Speaker
Description
Likelihood-ratio statistics play a central role in assessing detection significance in cosmological analyses. Under regularity conditions, Wilks’ theorem predicts that these statistics follow a $\chi^2$ distribution in the asymptotic limit. When a parameter is restricted to a physical boundary, this result no longer holds, and Chernoff’s theorem provides the corresponding mixed distribution. In practice, however, cosmological likelihoods often involve several parameters that are both bounded and strongly correlated, and the extent to which standard asymptotic results apply in these settings remains unclear.

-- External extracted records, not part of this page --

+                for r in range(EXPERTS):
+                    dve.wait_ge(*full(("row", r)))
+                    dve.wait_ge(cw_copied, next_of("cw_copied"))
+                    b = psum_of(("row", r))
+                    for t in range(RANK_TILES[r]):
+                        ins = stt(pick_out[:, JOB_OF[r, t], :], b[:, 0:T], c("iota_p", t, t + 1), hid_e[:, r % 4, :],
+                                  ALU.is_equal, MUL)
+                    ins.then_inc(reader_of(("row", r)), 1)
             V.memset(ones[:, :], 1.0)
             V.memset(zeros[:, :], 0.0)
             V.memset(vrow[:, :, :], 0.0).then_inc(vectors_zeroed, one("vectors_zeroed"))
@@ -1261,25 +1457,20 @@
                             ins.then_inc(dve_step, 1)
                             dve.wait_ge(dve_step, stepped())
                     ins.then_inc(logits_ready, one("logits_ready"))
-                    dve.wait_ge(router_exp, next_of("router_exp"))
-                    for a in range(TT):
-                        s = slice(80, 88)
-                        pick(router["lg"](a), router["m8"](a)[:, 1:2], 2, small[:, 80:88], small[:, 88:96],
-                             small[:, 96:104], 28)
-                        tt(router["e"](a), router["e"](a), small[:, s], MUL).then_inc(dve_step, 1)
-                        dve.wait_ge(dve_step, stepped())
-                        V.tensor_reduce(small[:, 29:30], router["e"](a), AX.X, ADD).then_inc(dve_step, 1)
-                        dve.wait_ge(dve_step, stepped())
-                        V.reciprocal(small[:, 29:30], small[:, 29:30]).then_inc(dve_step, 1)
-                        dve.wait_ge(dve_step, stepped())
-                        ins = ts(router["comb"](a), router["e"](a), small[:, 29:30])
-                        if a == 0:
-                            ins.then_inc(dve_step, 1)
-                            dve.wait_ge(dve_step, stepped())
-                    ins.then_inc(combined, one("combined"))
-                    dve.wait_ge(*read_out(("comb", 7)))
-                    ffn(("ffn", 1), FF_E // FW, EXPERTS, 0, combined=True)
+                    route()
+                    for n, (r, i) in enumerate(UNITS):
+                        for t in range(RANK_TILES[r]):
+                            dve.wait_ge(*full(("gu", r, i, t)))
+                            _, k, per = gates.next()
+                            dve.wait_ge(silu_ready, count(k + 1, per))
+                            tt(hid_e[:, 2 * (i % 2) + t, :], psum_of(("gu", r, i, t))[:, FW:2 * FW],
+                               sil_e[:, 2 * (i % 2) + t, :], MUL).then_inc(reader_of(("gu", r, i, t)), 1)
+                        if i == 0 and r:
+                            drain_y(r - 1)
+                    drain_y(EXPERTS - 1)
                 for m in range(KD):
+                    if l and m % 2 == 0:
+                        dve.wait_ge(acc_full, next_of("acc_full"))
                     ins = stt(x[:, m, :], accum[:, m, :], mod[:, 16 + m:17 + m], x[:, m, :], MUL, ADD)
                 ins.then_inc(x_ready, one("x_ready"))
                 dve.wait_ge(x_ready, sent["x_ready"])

In this work, I investigate how parameter correlations and positivity constraints modify likelihood-ratio statistics in the context of CMB $B$-mode searches. These analyses typically involve the tensor-to-scalar ratio together with foreground amplitudes that are physically required to be non-negative, leading to a likelihood geometry that differs from the assumptions underlying the usual asymptotic results. Using simplified likelihood models, I examine the behaviour of profile likelihoods and likelihood-ratio tests in the presence of such correlated boundaries.

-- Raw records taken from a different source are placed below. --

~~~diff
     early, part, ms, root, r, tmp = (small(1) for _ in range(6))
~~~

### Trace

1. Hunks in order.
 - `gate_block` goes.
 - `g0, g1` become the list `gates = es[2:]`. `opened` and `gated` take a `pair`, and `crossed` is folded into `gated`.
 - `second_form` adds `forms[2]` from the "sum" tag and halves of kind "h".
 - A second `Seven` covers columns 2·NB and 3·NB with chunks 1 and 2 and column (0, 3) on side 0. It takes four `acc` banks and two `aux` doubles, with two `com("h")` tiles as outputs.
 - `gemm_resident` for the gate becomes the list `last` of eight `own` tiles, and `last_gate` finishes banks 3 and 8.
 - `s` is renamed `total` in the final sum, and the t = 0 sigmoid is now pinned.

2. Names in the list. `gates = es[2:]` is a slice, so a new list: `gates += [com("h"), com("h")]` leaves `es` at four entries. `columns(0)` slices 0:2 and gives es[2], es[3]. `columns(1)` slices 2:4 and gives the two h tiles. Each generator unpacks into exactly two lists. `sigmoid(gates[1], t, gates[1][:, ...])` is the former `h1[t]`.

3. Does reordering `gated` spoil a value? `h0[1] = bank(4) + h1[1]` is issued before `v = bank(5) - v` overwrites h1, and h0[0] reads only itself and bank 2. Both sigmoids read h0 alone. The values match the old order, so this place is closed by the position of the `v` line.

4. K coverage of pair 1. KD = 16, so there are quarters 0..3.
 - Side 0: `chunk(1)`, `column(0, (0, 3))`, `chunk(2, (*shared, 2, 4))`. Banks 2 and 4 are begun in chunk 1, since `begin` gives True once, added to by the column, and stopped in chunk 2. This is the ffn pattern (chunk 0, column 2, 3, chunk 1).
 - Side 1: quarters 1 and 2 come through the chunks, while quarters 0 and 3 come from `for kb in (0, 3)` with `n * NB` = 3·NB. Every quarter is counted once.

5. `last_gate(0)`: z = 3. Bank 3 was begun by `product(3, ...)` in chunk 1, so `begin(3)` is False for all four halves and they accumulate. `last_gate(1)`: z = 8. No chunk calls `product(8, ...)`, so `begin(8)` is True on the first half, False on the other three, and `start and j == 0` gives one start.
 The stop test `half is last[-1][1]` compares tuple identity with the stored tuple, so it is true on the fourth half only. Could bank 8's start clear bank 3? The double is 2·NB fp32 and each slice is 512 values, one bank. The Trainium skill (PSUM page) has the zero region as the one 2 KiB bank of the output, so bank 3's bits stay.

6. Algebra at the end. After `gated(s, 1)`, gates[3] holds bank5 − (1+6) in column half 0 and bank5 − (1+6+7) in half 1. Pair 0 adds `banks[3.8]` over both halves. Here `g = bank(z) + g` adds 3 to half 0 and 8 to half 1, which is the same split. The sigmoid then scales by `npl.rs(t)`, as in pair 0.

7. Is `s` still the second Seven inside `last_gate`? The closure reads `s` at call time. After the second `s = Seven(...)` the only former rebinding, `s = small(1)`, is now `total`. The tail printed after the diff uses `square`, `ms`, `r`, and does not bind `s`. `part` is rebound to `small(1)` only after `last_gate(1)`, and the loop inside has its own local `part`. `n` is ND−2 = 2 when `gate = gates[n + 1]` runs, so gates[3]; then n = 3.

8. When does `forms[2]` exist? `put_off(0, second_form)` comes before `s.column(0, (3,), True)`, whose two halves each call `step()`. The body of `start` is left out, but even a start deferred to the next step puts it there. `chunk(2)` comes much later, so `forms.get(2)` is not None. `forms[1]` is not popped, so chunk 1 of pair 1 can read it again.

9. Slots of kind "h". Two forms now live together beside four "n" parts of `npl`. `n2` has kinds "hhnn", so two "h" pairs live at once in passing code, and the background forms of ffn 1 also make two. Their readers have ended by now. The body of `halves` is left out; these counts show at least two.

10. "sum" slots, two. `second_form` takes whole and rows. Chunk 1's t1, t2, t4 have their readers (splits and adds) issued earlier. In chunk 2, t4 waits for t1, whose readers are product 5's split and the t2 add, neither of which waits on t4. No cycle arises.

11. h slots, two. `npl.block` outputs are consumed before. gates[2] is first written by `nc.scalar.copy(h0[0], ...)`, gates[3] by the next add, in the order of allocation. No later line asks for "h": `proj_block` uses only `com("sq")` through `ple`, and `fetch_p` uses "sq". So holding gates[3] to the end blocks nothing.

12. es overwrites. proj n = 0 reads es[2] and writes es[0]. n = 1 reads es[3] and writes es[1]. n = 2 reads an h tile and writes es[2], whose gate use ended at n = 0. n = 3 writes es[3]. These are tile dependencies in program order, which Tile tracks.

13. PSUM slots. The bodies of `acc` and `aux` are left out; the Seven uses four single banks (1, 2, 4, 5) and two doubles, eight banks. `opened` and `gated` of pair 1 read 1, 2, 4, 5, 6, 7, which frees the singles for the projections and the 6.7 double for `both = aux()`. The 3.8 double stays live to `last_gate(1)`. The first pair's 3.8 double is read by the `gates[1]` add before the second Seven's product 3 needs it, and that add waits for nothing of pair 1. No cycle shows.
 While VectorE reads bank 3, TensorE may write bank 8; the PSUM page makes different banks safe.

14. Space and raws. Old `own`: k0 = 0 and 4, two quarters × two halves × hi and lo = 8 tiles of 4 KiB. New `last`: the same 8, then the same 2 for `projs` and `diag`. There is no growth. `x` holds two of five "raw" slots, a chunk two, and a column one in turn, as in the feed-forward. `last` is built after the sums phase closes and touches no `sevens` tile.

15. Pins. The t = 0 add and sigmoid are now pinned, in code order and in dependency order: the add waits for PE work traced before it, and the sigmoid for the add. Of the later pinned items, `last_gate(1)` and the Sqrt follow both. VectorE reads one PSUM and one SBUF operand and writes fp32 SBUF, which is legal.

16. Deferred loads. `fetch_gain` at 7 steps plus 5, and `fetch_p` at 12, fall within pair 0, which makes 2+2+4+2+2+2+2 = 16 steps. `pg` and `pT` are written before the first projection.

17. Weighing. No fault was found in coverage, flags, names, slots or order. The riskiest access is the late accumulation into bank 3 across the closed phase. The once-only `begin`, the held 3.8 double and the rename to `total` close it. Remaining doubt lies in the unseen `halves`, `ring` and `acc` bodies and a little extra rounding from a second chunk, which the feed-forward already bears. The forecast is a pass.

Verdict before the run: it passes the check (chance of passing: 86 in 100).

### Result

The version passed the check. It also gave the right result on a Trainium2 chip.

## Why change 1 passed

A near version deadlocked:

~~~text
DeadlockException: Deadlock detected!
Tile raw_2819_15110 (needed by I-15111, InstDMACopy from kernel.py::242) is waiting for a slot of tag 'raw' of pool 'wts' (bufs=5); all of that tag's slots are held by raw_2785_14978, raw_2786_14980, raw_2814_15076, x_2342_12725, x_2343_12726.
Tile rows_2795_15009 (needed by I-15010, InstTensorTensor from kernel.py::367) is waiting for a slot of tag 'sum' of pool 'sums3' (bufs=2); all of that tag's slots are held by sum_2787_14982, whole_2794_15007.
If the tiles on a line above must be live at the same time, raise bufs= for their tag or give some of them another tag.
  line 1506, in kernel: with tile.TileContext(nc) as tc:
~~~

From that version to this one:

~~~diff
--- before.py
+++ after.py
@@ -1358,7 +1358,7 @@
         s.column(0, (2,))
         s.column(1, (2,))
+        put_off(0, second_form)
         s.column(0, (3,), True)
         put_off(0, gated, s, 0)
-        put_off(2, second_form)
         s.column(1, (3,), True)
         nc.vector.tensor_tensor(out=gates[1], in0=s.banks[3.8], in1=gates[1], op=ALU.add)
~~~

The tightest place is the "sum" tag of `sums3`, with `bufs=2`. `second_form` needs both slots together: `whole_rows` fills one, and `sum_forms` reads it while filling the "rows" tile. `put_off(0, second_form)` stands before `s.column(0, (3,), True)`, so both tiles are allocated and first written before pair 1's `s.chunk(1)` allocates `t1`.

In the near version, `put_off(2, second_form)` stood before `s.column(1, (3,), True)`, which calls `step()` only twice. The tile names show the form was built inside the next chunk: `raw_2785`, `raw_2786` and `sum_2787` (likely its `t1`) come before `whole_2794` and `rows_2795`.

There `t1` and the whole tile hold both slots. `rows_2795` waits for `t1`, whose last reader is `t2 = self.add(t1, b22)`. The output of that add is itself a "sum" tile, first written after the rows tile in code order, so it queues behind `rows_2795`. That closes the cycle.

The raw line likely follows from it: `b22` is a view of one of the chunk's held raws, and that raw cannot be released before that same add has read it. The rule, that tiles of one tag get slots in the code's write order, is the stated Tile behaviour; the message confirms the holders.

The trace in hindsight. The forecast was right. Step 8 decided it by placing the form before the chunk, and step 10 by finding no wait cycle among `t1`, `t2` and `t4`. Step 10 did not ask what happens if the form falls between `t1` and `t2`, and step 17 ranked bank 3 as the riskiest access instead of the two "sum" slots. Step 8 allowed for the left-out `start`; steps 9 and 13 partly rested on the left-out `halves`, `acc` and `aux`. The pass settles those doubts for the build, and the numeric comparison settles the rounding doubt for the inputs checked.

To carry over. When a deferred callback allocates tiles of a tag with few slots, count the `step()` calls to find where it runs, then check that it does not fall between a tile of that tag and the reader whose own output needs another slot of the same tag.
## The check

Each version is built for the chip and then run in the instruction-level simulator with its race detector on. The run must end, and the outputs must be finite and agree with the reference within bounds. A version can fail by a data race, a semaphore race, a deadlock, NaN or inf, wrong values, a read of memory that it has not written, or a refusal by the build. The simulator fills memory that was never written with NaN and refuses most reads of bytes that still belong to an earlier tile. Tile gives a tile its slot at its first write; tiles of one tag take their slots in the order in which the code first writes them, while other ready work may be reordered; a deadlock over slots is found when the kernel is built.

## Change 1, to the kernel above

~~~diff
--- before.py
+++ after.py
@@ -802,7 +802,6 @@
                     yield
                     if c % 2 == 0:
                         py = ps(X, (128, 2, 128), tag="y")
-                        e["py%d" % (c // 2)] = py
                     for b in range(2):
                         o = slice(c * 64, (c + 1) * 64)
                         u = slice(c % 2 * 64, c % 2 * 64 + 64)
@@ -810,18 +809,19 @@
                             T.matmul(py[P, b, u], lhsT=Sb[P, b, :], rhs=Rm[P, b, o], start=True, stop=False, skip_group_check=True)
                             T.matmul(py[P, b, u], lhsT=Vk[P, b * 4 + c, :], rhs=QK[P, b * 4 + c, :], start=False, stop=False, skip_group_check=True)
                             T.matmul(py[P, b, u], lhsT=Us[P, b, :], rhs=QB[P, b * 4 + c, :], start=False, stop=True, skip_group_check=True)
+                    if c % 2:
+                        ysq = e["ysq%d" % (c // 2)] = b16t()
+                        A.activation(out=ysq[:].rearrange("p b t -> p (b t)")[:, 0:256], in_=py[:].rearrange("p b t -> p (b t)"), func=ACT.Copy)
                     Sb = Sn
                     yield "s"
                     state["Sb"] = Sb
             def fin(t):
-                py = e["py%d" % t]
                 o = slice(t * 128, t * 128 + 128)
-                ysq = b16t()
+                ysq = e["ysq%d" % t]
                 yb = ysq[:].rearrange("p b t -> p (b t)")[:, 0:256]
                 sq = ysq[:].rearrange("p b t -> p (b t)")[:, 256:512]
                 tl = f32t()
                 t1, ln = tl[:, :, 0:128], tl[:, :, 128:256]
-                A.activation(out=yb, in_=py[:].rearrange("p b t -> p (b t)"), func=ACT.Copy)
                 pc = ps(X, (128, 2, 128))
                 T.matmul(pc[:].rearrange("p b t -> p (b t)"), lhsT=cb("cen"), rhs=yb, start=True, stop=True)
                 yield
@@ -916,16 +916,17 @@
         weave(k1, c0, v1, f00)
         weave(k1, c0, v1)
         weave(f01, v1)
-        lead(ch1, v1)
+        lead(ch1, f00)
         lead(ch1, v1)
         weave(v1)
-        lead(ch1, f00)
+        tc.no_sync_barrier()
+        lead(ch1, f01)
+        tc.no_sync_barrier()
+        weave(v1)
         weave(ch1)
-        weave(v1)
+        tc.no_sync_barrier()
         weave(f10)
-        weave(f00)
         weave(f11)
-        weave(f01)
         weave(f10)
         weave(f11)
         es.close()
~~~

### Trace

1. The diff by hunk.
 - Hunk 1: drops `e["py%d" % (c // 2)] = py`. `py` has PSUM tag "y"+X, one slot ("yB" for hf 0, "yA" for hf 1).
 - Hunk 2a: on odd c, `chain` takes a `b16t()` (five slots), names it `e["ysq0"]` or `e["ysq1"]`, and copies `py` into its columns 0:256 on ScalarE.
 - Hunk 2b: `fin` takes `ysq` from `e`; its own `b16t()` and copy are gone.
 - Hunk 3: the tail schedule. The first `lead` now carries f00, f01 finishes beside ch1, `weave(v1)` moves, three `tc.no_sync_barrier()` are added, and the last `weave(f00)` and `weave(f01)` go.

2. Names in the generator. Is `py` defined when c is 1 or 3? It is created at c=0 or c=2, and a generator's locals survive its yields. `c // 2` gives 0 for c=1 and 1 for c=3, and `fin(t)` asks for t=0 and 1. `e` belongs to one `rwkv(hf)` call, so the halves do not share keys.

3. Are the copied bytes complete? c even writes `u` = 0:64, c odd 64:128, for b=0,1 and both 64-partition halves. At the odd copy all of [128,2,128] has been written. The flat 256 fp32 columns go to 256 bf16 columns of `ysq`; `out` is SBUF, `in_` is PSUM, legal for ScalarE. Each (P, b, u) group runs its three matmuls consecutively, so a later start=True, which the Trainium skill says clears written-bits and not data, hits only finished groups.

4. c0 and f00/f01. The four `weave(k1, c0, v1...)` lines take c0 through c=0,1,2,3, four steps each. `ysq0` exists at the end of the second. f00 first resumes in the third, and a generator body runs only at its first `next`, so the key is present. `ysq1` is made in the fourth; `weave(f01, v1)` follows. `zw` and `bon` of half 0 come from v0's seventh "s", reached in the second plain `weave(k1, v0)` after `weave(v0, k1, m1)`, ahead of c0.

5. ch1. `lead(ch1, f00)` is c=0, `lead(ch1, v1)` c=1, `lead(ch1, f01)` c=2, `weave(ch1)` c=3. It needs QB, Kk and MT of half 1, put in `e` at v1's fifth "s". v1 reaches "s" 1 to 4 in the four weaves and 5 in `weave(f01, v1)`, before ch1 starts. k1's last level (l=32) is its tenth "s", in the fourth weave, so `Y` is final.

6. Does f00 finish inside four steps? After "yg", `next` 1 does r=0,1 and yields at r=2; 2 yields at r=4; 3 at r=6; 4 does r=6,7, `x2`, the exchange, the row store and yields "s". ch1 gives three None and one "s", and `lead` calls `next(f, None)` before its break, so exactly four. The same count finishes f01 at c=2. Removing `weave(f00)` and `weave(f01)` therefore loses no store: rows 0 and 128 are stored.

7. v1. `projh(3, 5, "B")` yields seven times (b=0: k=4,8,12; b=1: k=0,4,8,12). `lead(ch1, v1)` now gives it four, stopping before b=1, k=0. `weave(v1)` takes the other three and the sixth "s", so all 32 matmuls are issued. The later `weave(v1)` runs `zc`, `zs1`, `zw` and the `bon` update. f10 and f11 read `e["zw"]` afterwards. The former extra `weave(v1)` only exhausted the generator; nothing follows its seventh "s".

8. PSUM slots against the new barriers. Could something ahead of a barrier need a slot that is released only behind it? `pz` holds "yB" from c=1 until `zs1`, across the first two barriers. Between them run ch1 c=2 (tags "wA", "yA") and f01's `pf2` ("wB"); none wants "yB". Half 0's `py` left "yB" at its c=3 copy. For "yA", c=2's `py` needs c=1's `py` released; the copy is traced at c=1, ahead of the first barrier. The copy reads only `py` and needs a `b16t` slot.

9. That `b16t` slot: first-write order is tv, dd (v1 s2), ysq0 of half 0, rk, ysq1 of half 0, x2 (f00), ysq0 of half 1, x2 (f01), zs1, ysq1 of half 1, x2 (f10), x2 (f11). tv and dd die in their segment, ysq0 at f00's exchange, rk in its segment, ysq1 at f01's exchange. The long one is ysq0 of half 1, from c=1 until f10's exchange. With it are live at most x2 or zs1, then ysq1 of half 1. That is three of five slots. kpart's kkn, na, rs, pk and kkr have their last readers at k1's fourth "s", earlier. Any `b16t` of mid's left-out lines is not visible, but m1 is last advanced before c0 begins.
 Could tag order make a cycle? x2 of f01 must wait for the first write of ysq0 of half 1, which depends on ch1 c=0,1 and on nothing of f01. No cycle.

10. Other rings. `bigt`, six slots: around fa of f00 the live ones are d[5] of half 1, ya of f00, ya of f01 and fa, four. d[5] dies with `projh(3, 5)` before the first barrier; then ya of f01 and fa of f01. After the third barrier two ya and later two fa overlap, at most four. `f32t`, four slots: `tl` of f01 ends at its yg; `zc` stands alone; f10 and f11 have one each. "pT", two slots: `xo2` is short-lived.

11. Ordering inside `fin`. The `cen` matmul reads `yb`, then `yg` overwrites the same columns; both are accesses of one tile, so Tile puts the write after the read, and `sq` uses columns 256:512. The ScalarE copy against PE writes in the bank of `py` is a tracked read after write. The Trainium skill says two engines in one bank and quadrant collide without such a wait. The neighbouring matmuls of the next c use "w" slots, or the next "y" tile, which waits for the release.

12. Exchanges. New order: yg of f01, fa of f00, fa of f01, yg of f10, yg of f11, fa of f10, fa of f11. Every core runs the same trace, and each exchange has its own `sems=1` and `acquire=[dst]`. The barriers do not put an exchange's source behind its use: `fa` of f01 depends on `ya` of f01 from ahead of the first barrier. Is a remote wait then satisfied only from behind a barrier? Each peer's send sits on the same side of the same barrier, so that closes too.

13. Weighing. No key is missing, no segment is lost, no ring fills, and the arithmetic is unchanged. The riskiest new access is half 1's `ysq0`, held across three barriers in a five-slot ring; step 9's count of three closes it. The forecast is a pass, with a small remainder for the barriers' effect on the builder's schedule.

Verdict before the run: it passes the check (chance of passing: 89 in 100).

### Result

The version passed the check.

The results reproduce qualitative features seen in recent CMB analyses, where the empirical distribution of likelihood-ratio statistics deviates from the standard Chernoff prediction. I show that correlations between bounded parameters modify the probability that the likelihood peaks at the boundary, thereby altering the expected survival curves used to assess detection significance.
Understanding these effects is important for interpreting likelihood-ratio tests in current and upcoming high-precision CMB experiments, where increasingly sensitive measurements make the statistical behaviour of constrained likelihoods particularly relevant.